Offline wereld
Als ik in deze tijd kleuter was geweest, was ik niet weg te slaan bij de iPad en de laptops. Of de telefoons van mijn ouders. Als die mij niet zouden tegenhouden, zou ik er de hele dag aan gekluisterd zitten. Want wat is er leuker dan een apparaatje dat álles kan? Waaruit je non-stop muziek kunt toveren, net als tekenfilms, verhalen en spelletjes?
Vooral omdat ik niet zo’n buitenspeler was. En omdat ik niet zo goed was in het spelen met anderen en mij staande houden in een groepje. Ik zat liever veilig en ongestoord op de bank. Zelfs om te spelen met een poppenhuis, of om een te kasteel te bouwen met legoblokjes, hoefde ik niet van die bank af. Erg ongezond, maar heerlijk.
Hoe leren wij volwassenen onszelf en de kinderen om ons weer te vermaken en staande te houden in de offline wereld?
Geen wonder dat uit mij een digitale verslaafde is gegroeid, ook al had ik pas op mijn dertigste mijn eerste computer. Ik zit het grootste deel van de dag achter mijn laptop, om te schrijven, te researchen en te communiceren. Ter ontspanning lees ik op mijn iPad het nieuws en doe ik een spelletje. Tussendoor ben ik met jan en alleman aan het appen en maak ik foto’s. Social media mijd ik: véél te leuk. Ze zouden al mijn werktijd opslokken.
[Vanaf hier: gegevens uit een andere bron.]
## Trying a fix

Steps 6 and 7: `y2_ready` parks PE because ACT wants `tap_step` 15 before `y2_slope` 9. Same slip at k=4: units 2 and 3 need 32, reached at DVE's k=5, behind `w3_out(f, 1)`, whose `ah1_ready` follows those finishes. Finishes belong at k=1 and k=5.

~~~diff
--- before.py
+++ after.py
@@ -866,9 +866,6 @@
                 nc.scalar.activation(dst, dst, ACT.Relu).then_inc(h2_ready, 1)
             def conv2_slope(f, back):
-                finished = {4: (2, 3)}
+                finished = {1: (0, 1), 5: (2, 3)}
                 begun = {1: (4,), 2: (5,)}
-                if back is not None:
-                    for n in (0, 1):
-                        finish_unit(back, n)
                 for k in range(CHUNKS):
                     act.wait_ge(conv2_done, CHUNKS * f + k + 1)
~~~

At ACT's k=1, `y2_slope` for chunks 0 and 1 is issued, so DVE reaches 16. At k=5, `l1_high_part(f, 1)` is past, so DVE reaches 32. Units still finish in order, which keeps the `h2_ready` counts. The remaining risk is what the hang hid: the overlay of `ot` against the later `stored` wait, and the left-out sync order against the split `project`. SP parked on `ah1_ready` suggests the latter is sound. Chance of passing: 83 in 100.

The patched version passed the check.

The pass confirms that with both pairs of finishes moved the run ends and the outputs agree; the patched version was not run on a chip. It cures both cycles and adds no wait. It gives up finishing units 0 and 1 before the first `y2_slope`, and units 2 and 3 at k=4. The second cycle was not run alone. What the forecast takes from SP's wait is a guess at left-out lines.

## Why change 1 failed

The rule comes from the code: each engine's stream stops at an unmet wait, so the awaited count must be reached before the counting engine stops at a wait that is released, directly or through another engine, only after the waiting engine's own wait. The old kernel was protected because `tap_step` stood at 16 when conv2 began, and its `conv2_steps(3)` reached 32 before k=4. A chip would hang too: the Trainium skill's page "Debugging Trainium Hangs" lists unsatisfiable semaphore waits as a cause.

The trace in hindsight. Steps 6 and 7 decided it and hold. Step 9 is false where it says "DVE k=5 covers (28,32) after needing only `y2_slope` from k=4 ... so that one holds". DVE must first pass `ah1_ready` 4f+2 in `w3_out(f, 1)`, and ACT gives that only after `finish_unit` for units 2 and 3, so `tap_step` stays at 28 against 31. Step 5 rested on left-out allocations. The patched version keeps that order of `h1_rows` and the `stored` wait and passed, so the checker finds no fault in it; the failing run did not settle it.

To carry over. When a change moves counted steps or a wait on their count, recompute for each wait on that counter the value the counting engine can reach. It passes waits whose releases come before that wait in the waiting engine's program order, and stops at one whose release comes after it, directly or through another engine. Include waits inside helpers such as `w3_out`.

Mijn kinderen hebben mij altijd achter beeldschermen gezien, en zijn zelf ook grootverbruikers geworden. En ja, dan is het logisch dat hun kinderen, mijn kleinkinderen, ook blij opveren bij het zien van een schermpje. Dáár gebeurt het, daar draait het leven om.
Laten we weer eens wat meer tijd doorbrengen in de driedimensionale wereld, die van velden met narcissen, de geur van pas gemaaid gras, versgebakken brood
Ik probeer de telefoon en iPad zoveel mogelijk bij hen weg te houden als ik op hen pas. Ik weet inmiddels dat te veel digitale indrukken slecht zijn voor jonge kinderen. Hun hersenen zijn daar nog niet aan te, het gaat te snel. Ze moeten leren in de fysieke, driedimensionale wereld, door te voelen, te ruiken, te gooien, te kneden, te spetteren, te klimmen, te rennen, te vallen, door dingen stuk te gooien en uit elkaar te halen. Door te bouwen met echte legoblokjes, en de pop echte kleren aan te trekken.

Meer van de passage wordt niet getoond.